Also GTK3's file dialog is subjectively a huge regression, but others may prefer it, just like Apple's finder changed over time. I still haven't figured out how dconf and gconf work with GTK3, not using GNOME3 as a desktop.
There are more issues with GTK3 but these are the most visible for those of us who don't use GTK3 regularly as part of GNOME3 and have been forced to use it via Firefox. The way I read the GTK3 bugreport it seems like the devs don't test GTK3 outside GNOME3 and hence do not consider it a priority. That one dev has been stressing that a compositor is needed and multiple answers by the reporter that they're using a compositor seem to be missed during reading on the other side. It's a weird exchange. I'm with the reporter. If GTK3 is not supposed to or not tested outside GNOME3, then this should be communicated so that everyone can make an informed decision to use something else or revive the Firefox Qt toolkit code.
I love GTK2, but I can do without GTK3, seeing we're at 3.22 and it's still not as stable or regression free as GTK2.

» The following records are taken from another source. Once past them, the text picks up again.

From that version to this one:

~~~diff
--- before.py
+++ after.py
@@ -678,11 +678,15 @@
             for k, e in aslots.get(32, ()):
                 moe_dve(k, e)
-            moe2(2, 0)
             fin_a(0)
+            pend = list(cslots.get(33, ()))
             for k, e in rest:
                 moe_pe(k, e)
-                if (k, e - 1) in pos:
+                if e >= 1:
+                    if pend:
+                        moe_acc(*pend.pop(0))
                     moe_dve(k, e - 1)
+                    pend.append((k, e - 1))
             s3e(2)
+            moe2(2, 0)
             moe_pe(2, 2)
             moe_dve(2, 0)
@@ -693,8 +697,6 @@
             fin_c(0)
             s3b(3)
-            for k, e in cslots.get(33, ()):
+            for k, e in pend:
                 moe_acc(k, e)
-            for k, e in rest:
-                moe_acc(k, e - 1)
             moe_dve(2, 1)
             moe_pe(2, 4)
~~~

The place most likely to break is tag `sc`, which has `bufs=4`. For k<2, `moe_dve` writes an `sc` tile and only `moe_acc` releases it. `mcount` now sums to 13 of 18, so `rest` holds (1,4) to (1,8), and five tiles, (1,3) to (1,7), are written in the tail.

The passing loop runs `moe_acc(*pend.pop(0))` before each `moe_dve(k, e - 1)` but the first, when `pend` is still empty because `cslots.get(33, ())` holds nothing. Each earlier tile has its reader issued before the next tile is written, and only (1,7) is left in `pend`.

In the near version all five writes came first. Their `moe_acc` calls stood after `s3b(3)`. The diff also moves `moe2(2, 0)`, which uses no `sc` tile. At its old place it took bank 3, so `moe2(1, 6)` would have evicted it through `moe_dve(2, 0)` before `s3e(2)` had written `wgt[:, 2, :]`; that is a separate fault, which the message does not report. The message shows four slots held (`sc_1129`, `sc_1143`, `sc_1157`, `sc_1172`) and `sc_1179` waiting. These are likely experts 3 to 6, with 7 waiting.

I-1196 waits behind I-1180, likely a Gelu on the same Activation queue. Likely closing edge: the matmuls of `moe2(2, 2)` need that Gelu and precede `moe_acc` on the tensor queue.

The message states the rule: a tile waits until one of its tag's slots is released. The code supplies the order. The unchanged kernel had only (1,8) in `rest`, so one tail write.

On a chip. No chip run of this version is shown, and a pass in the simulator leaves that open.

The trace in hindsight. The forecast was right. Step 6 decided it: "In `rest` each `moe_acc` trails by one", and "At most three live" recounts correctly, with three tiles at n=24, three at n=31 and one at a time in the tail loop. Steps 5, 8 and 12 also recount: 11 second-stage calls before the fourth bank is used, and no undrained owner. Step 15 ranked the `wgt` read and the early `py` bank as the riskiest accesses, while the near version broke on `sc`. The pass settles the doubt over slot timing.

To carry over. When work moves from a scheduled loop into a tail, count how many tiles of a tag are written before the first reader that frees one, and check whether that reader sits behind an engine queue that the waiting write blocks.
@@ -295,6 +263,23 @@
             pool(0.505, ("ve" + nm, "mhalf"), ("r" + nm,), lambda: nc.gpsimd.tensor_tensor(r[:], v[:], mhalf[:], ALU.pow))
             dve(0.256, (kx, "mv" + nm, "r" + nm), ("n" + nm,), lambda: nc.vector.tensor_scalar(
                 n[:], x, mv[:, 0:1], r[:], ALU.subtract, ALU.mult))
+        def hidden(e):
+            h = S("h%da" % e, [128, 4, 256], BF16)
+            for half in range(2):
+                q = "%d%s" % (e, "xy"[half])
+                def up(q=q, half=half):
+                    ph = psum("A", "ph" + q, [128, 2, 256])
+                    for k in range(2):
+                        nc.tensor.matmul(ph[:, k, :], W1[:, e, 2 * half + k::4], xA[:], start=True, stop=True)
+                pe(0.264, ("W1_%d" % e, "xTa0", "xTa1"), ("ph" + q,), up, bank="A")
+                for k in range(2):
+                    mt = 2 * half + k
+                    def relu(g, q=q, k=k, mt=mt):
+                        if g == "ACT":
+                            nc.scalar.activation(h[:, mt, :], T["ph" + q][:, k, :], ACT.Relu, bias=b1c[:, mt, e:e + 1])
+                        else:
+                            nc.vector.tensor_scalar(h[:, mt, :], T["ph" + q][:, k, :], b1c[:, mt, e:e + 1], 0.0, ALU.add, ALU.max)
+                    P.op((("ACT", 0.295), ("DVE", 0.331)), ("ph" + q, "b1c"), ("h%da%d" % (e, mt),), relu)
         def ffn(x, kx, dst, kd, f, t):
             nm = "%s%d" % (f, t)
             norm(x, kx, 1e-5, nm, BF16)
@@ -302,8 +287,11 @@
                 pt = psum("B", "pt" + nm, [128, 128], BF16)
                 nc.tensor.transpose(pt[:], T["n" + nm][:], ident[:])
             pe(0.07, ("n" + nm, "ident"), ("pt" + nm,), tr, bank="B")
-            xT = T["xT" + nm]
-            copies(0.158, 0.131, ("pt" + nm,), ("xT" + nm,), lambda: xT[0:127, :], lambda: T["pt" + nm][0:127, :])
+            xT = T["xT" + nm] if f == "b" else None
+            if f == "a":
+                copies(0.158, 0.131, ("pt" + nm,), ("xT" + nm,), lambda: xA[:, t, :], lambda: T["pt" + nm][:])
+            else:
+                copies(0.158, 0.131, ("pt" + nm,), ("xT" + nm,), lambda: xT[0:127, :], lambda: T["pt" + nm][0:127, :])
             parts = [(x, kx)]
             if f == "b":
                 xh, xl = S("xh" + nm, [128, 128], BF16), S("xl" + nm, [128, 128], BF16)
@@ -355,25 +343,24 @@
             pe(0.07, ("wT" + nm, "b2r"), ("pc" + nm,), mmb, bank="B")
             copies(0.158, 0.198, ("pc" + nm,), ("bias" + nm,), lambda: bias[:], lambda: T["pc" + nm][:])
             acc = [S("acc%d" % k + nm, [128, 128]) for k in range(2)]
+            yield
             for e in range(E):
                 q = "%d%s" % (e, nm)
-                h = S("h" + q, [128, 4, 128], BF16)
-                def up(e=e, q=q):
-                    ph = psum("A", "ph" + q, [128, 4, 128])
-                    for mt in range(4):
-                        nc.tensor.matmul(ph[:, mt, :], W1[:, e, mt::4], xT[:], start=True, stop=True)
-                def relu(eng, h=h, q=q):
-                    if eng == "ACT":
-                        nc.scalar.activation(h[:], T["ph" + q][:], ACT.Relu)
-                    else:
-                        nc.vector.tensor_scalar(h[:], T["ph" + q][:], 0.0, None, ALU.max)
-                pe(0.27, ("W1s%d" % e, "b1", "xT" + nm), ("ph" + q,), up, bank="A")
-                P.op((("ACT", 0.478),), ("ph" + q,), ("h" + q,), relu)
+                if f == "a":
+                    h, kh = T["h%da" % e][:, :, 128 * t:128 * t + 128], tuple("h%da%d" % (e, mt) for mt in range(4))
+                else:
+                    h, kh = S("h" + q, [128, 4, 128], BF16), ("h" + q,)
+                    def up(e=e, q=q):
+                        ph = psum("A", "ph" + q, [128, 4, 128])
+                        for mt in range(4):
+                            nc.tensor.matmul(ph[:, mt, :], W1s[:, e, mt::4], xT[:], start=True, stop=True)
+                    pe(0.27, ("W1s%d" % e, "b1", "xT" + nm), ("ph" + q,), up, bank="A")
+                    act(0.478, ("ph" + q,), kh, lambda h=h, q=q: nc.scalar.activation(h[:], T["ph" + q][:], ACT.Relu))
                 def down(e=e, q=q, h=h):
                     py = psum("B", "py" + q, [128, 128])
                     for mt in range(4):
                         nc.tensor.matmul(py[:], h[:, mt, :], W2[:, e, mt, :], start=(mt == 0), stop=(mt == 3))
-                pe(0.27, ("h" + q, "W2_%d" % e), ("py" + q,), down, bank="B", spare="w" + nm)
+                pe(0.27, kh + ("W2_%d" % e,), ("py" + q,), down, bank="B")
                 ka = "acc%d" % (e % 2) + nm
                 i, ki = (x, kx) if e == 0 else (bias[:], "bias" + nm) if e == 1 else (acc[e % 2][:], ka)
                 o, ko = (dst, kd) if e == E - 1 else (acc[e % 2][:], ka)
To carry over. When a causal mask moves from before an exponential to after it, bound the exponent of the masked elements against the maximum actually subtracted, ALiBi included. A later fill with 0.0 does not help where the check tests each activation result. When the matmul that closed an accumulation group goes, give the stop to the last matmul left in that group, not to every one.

I'd be the first to build and use a Firefox where the Qt port was updated and made to work but GTK is the GUI toolkit used by Firefox outside Android, macOS and Windows. That said, GTK2 was and still is very good at what it does. It just works but doesn't support Wayland.
I cannot move to Wayland anyway until xterm or rxvt-unicode are ported since XWayland integration is still imperfect. Like they wrote in the bug report, while GTK2 doesn't have a Wayland backend, GTK3's backend isn't really production quality either with dialogs sometimes opting to zoom out rather than scale out or general stability issues. If you try to start Firefox under Wayland by telling GDK to use Wayland, it just crashes on startup.
After switching to GTK3 version (Arch) I noticed it is much more sluggish and feels slower than previous versions. There are also some inconsistencies or just breaks in interface (I assume it is related to theming).
What's the issue with GTK3?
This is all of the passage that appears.